“It’s hard to be bullish about the global economy these days” – that’s how National Bank Financial, a division of National Bank of Canada, starts out its report:
Besides China’s tricky rebalancing, which continues to have repercussions across the globe, there’s the growing threat posed by the surging US dollar. The trade-weighted greenback’s over 12% appreciation this year (2015 average versus 2014 average) is the biggest annual appreciation in over 30 years, and that raises the odds of corporate defaults worldwide.
As other currencies have plunged against the dollar, USD-denominated debt owed by corporations, governments, international organizations, and households outside the US gets very expensive or even impossible to service.

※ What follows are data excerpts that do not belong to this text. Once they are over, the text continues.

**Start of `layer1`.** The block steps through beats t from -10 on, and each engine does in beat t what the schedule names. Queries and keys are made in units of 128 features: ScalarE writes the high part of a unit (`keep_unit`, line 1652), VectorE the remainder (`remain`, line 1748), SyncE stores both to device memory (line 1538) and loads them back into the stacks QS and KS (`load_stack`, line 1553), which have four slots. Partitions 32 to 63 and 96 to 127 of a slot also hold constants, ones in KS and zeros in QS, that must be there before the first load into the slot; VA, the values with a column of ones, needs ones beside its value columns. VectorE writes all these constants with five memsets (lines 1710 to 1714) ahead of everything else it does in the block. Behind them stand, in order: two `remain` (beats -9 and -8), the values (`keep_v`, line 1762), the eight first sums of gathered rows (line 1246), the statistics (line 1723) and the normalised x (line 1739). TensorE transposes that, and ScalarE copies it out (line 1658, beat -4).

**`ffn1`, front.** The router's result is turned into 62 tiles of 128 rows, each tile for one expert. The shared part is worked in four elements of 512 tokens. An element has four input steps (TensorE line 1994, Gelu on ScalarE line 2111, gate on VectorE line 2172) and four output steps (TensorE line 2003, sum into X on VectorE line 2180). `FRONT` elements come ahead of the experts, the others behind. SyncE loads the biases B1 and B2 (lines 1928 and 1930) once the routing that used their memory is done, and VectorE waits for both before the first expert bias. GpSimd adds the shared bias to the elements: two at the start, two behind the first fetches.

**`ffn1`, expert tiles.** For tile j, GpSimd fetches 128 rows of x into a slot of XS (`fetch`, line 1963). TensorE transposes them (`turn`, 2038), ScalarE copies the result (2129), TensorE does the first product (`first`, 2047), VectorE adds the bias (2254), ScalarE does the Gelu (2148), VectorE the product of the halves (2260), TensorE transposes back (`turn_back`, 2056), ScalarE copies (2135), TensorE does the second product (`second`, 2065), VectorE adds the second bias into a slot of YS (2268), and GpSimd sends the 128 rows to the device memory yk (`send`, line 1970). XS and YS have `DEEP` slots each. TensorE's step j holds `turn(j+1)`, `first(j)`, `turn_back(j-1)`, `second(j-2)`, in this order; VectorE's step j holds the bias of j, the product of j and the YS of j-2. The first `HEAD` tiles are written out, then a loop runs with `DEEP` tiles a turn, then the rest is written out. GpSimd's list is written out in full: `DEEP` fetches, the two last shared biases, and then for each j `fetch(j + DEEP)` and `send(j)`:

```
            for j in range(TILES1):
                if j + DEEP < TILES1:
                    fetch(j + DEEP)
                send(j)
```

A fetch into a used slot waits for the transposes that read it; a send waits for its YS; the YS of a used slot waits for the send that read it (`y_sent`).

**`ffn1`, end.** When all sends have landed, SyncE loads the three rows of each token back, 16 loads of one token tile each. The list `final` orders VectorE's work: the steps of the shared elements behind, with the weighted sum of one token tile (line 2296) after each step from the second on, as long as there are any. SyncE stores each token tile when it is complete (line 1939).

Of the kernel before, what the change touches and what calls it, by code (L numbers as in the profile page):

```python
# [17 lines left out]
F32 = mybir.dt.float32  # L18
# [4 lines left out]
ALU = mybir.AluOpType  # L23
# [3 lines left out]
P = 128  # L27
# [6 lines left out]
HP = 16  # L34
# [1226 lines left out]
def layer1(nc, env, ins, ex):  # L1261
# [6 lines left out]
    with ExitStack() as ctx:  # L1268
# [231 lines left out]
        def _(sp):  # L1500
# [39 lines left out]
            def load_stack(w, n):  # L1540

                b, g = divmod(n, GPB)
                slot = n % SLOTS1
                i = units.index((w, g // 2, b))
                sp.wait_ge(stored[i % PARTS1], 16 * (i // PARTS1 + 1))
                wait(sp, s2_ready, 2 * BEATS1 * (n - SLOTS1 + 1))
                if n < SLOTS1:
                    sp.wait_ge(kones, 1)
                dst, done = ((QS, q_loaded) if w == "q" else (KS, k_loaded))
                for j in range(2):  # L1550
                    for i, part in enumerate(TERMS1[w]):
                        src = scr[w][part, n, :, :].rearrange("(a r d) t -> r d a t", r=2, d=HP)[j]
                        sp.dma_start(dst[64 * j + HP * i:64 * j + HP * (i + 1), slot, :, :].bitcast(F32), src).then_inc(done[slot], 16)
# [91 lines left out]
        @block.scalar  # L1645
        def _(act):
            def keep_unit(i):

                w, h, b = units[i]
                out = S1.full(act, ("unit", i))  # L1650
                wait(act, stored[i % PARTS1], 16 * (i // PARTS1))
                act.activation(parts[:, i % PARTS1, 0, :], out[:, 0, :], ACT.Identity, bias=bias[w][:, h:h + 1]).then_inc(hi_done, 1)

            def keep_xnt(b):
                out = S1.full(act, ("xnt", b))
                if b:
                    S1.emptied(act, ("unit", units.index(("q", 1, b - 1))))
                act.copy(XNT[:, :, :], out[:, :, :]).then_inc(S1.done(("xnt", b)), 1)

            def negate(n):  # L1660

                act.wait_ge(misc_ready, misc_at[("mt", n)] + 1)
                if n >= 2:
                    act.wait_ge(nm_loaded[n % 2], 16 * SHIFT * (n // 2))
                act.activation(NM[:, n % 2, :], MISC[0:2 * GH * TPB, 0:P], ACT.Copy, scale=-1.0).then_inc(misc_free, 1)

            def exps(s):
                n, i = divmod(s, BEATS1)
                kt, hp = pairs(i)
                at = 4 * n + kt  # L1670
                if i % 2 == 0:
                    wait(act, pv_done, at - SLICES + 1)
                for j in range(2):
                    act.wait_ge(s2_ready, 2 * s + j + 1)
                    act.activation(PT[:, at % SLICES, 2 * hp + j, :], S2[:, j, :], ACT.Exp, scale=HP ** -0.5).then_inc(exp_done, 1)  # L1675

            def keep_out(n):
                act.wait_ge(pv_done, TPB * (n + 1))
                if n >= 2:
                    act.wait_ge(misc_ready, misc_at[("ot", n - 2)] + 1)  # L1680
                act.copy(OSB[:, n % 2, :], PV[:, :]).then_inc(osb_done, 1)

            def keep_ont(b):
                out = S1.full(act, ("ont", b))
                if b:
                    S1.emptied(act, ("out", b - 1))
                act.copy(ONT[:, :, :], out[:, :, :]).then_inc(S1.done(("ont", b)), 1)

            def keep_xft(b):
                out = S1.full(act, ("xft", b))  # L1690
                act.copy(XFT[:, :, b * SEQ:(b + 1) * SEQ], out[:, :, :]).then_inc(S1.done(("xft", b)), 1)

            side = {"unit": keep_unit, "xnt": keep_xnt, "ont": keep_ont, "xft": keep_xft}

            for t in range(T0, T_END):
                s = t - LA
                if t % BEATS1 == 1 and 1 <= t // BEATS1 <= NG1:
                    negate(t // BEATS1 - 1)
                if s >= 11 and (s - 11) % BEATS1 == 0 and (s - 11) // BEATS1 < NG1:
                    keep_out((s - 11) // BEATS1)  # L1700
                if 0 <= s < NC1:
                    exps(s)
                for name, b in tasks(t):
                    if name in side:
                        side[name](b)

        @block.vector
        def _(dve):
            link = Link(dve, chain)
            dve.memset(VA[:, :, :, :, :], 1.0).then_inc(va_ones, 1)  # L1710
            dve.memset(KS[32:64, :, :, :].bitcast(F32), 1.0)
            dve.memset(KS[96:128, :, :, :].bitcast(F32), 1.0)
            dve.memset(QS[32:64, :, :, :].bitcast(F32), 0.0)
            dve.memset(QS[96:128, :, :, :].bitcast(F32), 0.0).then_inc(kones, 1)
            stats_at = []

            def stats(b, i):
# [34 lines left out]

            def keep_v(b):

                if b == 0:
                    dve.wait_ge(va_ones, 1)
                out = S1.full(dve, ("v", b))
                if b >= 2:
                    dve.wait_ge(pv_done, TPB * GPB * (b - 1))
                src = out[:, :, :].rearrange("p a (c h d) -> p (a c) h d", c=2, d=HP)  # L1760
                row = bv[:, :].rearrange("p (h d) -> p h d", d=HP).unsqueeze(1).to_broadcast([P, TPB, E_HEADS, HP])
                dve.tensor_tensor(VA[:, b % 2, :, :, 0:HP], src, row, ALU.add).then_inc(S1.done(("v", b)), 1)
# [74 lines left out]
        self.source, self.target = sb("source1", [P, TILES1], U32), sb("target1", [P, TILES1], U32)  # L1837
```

Take Petrobras, Brazil’s state-controlled junk-rated oil company with over $130 billion in debt. It’s tangled up in a horrendous corruption scandal and has a host of other problems. Yet last June, it was able to sell 100-year dollar-denominated bonds to investors who clearly weren’t paying attention. Those bonds have since swooned. Much of Petrobras’ production is sold in Brazil at low prices for reis, rather than exported for dollars. And now it has a heck of a time dealing with its mountain of dollar-denominated debt.

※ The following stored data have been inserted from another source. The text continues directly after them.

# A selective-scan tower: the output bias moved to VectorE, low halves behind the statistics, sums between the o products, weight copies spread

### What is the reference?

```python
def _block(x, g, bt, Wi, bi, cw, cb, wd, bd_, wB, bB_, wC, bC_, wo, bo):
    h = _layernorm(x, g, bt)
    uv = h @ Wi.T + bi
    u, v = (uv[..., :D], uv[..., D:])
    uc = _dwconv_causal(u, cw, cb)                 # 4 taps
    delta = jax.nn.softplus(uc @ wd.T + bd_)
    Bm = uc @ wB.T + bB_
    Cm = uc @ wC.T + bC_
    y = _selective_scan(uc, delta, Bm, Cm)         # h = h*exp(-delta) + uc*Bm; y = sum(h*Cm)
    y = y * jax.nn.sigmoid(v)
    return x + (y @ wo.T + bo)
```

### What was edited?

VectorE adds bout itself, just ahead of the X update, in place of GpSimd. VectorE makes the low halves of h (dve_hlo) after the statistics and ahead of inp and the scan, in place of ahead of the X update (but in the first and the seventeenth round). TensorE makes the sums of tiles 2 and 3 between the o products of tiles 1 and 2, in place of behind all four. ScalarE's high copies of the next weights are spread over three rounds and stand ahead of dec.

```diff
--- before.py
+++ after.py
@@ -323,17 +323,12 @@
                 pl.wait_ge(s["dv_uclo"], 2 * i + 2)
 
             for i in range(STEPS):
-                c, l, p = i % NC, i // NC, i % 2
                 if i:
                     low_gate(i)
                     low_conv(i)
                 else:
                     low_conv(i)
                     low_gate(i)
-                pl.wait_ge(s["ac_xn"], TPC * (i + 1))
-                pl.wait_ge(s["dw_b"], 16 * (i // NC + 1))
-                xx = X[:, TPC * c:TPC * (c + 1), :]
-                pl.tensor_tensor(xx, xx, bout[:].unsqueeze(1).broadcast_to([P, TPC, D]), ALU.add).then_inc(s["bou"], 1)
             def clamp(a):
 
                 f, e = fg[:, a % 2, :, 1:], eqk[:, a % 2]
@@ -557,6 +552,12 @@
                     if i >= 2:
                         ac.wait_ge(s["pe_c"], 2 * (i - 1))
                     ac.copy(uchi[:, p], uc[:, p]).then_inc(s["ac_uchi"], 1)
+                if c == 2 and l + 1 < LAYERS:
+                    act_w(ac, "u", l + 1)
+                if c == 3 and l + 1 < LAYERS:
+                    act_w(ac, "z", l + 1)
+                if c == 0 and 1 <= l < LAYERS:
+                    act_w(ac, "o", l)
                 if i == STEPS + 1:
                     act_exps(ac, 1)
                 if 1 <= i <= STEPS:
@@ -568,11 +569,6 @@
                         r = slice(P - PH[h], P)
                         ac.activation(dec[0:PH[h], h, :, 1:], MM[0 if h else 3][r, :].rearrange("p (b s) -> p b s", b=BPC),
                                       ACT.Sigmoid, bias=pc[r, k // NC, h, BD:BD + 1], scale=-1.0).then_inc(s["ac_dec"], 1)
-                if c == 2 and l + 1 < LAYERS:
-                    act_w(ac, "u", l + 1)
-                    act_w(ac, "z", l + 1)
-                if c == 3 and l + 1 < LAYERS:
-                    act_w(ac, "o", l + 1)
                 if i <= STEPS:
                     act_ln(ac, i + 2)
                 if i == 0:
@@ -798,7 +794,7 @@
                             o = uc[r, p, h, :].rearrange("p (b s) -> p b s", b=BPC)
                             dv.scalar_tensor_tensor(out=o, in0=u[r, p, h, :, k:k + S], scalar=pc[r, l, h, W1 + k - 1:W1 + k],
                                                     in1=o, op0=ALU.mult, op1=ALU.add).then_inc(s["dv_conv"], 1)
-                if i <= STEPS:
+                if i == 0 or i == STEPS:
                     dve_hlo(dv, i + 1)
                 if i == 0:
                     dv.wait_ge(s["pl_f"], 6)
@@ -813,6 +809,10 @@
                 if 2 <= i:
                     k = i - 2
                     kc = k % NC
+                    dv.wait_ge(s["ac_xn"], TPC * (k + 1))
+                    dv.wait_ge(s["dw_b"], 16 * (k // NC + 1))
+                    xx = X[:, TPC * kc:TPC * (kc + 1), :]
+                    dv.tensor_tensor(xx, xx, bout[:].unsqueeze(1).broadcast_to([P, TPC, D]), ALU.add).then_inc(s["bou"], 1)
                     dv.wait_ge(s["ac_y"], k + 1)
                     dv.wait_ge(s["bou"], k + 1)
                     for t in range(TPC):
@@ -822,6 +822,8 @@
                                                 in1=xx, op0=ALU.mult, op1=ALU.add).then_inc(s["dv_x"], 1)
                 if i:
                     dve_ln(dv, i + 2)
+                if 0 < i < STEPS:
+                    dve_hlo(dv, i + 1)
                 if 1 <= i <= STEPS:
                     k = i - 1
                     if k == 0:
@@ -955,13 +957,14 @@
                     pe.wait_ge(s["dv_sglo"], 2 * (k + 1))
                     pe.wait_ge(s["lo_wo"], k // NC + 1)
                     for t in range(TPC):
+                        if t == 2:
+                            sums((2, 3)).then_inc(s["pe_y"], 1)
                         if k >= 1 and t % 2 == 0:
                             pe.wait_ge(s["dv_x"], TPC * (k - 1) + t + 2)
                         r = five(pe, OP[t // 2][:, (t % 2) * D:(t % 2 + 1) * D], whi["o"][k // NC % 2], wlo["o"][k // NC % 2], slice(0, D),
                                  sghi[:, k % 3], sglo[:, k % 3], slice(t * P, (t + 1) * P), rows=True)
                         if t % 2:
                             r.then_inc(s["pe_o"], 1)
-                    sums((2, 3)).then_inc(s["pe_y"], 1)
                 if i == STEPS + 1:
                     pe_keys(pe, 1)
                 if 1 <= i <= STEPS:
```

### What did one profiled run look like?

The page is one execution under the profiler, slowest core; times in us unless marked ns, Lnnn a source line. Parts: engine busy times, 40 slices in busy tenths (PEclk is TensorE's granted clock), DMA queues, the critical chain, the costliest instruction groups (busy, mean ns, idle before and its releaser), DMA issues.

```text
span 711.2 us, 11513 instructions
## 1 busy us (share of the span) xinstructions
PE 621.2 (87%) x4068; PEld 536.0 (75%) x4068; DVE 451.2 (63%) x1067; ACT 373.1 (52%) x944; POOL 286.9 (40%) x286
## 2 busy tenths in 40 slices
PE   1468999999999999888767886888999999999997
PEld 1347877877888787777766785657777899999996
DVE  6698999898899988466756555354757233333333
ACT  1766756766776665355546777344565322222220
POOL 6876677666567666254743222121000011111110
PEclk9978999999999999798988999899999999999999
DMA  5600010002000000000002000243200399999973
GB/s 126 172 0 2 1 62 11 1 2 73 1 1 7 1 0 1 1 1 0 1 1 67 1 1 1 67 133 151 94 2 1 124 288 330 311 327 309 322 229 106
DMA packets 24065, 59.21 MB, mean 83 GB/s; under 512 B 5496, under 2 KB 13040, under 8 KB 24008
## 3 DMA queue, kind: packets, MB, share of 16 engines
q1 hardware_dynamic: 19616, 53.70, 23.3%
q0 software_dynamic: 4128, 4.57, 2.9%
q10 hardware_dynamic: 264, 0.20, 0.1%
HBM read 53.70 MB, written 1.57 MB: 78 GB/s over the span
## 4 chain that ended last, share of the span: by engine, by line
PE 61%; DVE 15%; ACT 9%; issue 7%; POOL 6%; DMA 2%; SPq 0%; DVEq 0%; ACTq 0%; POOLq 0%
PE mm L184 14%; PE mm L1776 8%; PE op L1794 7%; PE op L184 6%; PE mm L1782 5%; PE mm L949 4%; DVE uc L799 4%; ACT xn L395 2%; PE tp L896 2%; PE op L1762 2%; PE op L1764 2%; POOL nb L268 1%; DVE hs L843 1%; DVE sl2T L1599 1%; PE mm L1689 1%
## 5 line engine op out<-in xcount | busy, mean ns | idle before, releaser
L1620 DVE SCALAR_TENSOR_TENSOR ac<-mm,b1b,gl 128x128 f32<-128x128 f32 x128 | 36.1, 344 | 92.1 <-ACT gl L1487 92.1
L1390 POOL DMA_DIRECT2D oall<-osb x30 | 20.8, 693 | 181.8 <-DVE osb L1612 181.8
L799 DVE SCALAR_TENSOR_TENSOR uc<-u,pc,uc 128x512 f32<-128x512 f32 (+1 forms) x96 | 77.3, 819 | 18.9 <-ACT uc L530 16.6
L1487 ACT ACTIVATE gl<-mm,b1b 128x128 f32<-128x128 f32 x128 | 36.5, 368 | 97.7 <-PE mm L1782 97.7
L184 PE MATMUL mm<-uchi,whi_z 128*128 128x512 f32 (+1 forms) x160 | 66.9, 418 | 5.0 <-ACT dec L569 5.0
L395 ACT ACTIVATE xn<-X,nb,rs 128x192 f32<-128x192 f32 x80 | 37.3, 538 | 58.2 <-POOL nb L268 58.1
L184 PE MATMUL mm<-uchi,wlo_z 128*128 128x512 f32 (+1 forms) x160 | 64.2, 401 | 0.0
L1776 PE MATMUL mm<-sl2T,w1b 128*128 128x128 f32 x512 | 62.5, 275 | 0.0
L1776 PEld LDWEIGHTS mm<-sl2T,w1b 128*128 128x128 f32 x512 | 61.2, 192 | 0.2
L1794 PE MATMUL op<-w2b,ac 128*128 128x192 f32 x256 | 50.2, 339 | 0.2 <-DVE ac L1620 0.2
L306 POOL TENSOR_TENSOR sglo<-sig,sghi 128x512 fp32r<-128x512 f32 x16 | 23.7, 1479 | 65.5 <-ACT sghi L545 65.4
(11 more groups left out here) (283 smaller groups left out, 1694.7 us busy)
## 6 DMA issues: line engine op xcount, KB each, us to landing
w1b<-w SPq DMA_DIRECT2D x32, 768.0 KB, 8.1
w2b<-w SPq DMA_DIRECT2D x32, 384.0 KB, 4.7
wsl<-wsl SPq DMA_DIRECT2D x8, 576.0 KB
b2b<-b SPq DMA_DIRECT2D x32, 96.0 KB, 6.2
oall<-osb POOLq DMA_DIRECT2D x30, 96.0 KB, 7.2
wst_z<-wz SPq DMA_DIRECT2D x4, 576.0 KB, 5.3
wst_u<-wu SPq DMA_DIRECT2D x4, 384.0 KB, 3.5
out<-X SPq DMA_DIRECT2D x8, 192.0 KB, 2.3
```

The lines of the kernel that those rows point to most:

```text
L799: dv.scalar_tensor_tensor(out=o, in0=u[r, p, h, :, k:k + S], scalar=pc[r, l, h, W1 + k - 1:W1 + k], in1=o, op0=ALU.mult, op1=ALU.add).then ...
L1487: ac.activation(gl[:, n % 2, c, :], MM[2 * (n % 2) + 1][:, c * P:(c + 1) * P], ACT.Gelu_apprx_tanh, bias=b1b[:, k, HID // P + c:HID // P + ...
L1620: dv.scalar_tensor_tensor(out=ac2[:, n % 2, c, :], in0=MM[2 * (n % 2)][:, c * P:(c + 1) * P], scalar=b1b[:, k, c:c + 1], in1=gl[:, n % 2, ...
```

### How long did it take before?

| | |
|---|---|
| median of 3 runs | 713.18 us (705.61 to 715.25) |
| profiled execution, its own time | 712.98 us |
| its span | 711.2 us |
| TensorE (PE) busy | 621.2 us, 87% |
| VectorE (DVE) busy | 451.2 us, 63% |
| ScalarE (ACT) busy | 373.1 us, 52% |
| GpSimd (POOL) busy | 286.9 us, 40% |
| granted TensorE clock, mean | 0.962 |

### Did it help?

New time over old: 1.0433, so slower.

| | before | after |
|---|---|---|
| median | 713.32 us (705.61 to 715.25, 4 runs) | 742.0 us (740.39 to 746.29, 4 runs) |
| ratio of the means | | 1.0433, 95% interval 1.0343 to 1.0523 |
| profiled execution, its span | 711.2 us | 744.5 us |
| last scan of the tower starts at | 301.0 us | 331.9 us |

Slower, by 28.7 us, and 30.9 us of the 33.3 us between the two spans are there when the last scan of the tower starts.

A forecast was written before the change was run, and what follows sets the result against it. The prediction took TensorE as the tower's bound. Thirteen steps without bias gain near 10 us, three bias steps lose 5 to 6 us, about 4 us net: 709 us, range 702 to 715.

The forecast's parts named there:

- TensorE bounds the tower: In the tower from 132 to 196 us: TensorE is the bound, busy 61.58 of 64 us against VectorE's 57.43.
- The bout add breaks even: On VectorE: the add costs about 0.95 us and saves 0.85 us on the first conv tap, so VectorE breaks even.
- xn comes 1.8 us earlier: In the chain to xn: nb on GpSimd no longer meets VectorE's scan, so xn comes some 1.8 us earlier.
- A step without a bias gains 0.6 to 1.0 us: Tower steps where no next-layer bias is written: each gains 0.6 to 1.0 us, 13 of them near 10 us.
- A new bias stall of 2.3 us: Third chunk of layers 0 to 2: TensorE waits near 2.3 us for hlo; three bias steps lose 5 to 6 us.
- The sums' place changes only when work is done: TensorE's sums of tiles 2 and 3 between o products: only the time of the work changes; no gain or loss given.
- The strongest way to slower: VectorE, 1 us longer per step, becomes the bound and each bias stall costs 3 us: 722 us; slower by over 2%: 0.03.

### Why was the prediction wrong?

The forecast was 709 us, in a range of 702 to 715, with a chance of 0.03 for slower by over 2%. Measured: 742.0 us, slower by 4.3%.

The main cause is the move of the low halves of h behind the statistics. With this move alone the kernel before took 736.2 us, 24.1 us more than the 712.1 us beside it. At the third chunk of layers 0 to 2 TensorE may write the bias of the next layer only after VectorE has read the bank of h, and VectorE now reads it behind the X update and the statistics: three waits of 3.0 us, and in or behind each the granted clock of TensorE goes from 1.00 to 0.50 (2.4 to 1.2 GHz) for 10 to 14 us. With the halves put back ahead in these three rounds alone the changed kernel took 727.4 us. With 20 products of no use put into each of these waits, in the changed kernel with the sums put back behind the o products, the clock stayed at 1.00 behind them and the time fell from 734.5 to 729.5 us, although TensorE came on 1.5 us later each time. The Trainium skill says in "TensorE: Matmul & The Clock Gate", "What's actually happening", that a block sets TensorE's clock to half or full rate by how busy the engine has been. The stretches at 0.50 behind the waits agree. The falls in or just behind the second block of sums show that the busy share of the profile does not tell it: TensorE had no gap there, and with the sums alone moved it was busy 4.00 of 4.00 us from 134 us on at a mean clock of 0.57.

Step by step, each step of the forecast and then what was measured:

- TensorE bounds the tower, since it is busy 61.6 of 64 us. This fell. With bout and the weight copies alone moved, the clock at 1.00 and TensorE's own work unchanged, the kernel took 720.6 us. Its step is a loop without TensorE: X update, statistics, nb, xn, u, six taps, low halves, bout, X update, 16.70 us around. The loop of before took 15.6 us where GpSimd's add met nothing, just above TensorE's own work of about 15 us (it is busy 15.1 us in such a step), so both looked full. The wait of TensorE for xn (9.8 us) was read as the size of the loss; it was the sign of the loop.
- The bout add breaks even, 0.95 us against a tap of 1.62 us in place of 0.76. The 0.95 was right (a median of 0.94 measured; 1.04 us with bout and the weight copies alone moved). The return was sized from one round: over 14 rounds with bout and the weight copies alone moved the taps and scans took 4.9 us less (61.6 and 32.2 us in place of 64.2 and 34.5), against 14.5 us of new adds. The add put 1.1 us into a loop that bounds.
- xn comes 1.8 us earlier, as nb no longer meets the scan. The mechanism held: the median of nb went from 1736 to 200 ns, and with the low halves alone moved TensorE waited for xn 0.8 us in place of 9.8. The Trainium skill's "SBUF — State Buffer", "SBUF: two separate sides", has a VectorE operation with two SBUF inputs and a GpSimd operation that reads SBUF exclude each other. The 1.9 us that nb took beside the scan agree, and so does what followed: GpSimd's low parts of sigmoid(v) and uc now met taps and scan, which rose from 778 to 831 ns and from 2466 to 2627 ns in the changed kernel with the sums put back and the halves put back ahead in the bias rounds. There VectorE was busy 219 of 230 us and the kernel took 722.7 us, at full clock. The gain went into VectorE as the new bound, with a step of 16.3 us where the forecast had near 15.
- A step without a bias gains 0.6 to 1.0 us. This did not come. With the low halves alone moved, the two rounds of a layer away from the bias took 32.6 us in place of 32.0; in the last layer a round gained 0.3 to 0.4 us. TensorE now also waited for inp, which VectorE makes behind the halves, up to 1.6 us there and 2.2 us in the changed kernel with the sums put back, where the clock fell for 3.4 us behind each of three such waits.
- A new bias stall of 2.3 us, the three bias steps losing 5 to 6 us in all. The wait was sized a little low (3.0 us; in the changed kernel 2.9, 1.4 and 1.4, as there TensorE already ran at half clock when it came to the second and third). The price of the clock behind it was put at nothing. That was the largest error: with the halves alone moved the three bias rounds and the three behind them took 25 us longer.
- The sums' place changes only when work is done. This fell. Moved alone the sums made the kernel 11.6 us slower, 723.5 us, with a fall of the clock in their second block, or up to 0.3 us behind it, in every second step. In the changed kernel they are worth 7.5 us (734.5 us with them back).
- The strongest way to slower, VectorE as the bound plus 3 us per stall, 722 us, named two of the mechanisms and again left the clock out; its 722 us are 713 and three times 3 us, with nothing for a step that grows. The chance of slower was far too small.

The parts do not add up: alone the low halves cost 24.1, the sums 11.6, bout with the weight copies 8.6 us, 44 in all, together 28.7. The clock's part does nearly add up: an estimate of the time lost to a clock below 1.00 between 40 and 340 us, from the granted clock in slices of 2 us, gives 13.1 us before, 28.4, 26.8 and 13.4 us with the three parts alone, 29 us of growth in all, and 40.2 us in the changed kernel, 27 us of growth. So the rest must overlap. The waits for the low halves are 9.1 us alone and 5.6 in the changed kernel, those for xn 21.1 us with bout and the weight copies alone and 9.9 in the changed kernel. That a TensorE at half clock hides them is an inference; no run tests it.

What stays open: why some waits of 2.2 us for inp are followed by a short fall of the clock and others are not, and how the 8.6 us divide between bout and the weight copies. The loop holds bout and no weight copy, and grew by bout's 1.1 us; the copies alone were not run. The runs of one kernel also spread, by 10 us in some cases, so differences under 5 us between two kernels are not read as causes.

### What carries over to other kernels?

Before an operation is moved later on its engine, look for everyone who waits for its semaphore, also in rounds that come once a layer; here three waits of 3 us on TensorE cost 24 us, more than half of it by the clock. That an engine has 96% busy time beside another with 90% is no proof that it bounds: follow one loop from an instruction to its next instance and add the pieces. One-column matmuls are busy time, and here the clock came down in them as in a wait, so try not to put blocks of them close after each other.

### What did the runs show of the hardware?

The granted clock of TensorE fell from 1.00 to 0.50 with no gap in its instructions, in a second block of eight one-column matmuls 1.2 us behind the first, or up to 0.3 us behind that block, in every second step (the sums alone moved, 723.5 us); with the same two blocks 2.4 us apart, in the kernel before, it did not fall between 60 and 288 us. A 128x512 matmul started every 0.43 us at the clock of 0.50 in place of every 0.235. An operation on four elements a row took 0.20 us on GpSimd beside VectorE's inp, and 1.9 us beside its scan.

It’s not the only one. Something special happened to dollar-denominated debt since the Fed’s QE and ZIRP began, according to a new report by the Bank for International Settlements (BIS):
Since 2008, dollar credit has grown more rapidly outside the United States than inside.
Let that sink in for a moment.
It did so not only because emerging market economies grew faster than the US, but also due “to its substitution for local currency credit, given favorable dollar interest rates and exchange rate expectations as EME firms leveraged up.”
This dollar-denominated debt owed by non-bank borrowers outside the US has grown to $9.8 trillion at the end of the second quarter, up from $9.6 trillion in the first quarter. It has more than quadrupled over the past 20 years. It has nearly doubled since 2008.
In relative terms, it has grown to nearly 18% of global GDP excluding the US, up from 8% just before the Financial Crisis.
Of that $9.8 trillion, borrowers in emerging market economies (EMEs) and their entities residing outside their home countries, such as financing subsidiaries in offshore centers, owed $3.86 trillion.
This chart by National Bank Financial’s Economics and Strategy shows the growth of dollar-denominated debt – loans and bonds – owed by entities in other countries, in dollar amounts (blue line, left scale) and as percent of global GDP excluding the US (red line, right scale):
Of that dollar-denominated debt, bank loans still made up the majority. But the growth since the Financial Crisis has been in bonds. The BIS:
In part, this reflects the retrenchment of global banks, which suffered losses on their cross-border credits during the Great Financial Crisis of 2008-09 and which have since come under pressure from shareholders and supervisors. But it also reflects the very favorable yields for global borrowers that resulted from the Federal Reserve’s large-scale bond buying.
The composition of this dollar debt varies. Among the top 12 countries, accounting for 75% of this debt, dollar bank loans dominated in China, India, Russia, and Turkey. In the remaining of the top 12, dollar bonds dominate, both corporate and sovereign:
These developments drove a surge in issuance by both long-standing issuers and new ones. Petrobras, among the largest issuers, exemplifies the former. To pay the development costs for offshore oil in the face of cash flows weakened by low domestic administered energy prices … [it] ramped up its dollar debt in 2009-14, with multi-tranche offerings of no less than $8 billion and $6 billion highlighting the ready supply of institutional funds.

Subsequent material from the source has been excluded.